### How to complete this task:
The stretch wanted below opens at the line containing "- Shorter gathers: On" and closes at the line containing "- 38 us excess: Gather". Please return it exactly, with no other lines.

** Opening Materials provided block **

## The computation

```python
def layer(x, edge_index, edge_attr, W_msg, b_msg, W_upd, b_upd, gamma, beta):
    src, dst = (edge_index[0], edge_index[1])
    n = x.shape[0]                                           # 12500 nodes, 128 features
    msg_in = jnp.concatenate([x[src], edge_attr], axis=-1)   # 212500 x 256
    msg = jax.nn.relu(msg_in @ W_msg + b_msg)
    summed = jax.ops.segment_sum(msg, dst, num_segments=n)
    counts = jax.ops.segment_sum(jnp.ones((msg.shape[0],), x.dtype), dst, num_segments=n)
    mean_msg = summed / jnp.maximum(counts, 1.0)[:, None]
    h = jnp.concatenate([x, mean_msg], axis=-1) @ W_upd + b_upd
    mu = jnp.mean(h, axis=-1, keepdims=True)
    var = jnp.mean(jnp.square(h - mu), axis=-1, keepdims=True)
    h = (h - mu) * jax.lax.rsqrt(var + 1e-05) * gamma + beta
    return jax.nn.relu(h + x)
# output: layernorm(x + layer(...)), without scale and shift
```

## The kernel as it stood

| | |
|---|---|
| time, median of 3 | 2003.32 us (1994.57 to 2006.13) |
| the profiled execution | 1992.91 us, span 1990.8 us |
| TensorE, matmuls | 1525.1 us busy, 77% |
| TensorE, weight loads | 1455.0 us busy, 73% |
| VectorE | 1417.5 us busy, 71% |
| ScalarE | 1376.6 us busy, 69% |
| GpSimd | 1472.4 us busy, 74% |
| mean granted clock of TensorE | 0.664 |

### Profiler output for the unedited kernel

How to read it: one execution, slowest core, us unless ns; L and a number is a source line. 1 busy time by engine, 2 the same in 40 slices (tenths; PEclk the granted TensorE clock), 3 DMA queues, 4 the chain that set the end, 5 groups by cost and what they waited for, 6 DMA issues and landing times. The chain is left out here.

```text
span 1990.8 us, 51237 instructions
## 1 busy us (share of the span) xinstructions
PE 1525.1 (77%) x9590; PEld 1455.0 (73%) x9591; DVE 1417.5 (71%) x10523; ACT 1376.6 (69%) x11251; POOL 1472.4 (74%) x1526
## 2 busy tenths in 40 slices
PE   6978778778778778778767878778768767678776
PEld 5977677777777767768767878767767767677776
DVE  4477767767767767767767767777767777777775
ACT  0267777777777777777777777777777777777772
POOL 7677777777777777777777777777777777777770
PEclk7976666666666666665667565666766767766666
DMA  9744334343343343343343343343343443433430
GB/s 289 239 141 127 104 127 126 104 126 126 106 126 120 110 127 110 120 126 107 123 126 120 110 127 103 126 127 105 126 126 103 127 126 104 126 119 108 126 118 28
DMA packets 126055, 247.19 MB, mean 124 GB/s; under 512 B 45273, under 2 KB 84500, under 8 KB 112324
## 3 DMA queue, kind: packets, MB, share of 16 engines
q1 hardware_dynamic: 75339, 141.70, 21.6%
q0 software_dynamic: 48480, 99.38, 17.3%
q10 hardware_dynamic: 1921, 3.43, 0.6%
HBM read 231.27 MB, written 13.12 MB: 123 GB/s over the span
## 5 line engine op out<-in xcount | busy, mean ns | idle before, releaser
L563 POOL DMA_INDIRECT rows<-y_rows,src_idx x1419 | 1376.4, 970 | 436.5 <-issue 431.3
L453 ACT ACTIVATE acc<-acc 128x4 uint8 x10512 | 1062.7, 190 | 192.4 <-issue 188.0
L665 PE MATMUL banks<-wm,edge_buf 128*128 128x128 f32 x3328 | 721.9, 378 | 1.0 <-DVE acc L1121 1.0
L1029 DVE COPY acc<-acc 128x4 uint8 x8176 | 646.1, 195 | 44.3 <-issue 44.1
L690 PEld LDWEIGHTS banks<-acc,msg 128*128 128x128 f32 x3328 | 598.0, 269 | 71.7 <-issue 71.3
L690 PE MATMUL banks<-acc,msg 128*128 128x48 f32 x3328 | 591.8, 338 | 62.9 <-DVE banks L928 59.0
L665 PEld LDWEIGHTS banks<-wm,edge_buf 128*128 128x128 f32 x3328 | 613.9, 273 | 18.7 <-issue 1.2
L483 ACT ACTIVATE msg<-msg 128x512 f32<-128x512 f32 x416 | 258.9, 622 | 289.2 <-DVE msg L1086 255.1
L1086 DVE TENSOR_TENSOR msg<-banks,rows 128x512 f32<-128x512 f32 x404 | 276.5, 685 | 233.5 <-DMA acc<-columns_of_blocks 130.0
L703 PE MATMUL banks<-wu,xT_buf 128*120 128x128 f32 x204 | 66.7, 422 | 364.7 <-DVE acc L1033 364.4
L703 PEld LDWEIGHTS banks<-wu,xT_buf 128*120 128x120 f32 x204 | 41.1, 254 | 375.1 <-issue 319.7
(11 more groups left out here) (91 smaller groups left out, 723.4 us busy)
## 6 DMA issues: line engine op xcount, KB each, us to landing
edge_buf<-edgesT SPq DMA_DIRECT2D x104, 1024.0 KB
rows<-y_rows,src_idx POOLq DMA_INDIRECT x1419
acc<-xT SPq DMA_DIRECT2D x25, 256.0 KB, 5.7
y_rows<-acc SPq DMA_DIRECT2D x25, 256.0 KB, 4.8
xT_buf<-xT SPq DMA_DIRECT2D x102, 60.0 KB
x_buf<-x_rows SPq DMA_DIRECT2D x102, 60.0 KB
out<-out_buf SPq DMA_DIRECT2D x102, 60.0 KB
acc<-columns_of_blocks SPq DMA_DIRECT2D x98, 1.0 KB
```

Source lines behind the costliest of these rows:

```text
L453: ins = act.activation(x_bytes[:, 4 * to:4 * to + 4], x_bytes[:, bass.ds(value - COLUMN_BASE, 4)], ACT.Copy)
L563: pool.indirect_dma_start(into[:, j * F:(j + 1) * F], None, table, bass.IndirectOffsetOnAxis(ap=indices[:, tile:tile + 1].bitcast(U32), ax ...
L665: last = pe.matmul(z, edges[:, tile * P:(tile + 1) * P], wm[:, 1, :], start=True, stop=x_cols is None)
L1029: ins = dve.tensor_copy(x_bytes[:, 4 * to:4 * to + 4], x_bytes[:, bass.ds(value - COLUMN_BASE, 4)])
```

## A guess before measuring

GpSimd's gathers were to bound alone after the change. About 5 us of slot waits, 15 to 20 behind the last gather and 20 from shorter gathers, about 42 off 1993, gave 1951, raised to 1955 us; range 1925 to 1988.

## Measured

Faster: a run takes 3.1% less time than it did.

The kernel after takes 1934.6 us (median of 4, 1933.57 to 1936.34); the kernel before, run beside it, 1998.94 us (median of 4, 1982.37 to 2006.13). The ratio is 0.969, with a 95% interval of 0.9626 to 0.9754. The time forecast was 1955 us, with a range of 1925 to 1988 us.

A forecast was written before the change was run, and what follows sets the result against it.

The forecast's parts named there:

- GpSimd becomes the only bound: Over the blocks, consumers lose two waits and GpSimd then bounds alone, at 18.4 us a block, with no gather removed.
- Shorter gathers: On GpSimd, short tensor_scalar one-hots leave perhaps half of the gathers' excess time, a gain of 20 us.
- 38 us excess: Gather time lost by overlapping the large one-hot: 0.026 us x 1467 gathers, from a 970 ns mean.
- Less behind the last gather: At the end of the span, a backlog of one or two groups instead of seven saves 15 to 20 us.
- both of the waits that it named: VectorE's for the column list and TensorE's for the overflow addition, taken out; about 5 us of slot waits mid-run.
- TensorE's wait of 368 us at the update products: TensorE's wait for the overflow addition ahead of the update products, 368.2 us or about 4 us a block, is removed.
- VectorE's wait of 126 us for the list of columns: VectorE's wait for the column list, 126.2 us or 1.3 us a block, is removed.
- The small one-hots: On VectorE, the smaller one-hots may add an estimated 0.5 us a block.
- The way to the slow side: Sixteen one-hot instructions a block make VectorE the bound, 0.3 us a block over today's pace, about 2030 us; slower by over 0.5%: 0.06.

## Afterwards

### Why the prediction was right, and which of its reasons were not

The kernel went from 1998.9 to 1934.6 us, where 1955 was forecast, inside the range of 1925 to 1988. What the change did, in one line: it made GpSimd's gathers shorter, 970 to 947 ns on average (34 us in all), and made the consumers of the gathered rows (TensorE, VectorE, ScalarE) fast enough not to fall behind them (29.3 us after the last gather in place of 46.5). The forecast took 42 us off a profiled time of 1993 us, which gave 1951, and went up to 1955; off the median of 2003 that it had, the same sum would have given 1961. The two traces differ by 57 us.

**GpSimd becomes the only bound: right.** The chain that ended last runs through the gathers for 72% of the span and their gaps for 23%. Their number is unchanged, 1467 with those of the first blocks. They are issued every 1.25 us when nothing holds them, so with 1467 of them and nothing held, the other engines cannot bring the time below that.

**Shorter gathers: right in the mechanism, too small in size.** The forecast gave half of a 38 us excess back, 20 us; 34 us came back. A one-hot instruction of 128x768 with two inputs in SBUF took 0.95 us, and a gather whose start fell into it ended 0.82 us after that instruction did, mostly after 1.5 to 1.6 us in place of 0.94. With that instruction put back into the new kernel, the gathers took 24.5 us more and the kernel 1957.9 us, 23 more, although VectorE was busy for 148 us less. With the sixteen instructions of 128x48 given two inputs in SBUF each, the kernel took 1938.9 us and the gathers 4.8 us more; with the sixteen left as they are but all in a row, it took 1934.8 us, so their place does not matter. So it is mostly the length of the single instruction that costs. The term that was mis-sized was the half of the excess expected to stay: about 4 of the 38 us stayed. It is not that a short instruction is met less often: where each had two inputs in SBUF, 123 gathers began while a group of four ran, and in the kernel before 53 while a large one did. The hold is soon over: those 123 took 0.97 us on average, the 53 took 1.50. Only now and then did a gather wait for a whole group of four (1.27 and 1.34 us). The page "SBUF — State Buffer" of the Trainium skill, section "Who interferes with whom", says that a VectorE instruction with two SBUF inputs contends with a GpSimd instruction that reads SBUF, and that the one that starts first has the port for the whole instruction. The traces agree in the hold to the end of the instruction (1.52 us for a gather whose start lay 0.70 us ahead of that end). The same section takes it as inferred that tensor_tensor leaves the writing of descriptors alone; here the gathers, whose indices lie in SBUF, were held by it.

** Closing Materials provided block **

### Exercise response:
- Shorter gathers: On GpSimd, short tensor_scalar one-hots leave perhaps half of the gathers' excess time, a gain of 20 us.
- 38 us excess: Gather time lost by overlapping the large one-hot: 0.026 us x 1467 gathers, from a 970 ns mean.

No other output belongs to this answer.